Now we get to the heart of the matter. Essentially, the norm is the determinant, and since the determinant is the tool that determines the invertibility of a matrix, it is not surprising that the following holds.

Proposition 4 Let \(E\) be an \(A\)-algebra having a finite \(A\)-basis.
Then \(\alpha \in E\) is invertible if and only if \(N_{E/A}(\alpha)\) is invertible in \(A\).

Proof

Suppose that \(\alpha\) has an inverse \(\alpha' \in E\) in \(E\). Then

\[N_{E/A}(\alpha)N_{E/A}(\alpha') = N_{E/A}(\alpha\alpha') = N_{E/A}(1) = 1\]

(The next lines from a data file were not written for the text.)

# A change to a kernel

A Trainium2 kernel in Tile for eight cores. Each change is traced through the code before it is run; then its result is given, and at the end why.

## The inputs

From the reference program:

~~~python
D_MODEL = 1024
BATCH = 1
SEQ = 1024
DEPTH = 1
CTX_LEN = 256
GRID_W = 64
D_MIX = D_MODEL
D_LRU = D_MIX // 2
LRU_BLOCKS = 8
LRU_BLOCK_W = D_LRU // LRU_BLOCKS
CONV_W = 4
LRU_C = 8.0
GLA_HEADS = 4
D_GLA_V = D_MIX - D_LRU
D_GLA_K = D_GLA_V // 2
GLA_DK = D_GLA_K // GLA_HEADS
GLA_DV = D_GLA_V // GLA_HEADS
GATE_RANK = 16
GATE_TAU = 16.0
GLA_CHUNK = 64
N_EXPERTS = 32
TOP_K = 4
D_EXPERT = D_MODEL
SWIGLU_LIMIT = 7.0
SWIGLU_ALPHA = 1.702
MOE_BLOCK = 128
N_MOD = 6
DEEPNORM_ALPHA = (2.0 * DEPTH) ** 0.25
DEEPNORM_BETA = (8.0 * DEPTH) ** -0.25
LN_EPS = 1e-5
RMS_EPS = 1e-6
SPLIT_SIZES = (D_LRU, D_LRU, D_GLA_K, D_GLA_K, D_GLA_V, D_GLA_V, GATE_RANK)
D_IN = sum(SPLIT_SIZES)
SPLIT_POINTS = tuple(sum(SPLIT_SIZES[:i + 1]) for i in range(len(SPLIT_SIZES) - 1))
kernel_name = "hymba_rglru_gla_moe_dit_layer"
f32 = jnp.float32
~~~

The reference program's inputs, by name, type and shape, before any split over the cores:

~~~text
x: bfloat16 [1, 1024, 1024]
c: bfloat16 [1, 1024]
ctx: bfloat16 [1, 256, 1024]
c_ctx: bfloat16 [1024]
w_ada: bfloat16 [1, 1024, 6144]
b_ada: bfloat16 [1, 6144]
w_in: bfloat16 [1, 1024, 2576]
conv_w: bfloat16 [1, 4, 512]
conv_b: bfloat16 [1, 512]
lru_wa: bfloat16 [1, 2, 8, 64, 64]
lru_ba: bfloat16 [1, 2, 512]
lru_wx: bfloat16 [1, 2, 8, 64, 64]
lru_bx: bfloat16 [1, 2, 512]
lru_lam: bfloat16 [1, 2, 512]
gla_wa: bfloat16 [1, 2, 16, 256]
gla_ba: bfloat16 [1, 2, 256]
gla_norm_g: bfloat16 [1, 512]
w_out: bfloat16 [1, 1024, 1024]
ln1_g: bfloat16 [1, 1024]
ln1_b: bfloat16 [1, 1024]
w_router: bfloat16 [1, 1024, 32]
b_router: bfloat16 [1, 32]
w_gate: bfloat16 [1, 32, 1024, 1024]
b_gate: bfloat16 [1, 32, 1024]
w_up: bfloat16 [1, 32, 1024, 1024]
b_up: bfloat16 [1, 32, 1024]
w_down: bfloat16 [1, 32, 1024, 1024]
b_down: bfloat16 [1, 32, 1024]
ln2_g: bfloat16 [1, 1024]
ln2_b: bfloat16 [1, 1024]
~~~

so \(N_{E/A}(\alpha)\) is invertible in \(A\).

Conversely, suppose that \(N_{E/A}(\alpha)\) is invertible in \(A\). Then the \(A\)-module endomorphism

\[h : x \mapsto \alpha x\]

is injective, and since \(E\) is finitely generated, \(h\) is bijective. Now if we take \(\alpha' \in E\) such that \(\alpha\alpha' = 1\), then

\[h(\alpha'\alpha- 1) = \alpha\alpha'\alpha - \alpha = (\alpha'\alpha - 1)\alpha = 0\]

so \(\alpha'\alpha = 1\), and \(\alpha'\) becomes the inverse of \(\alpha\).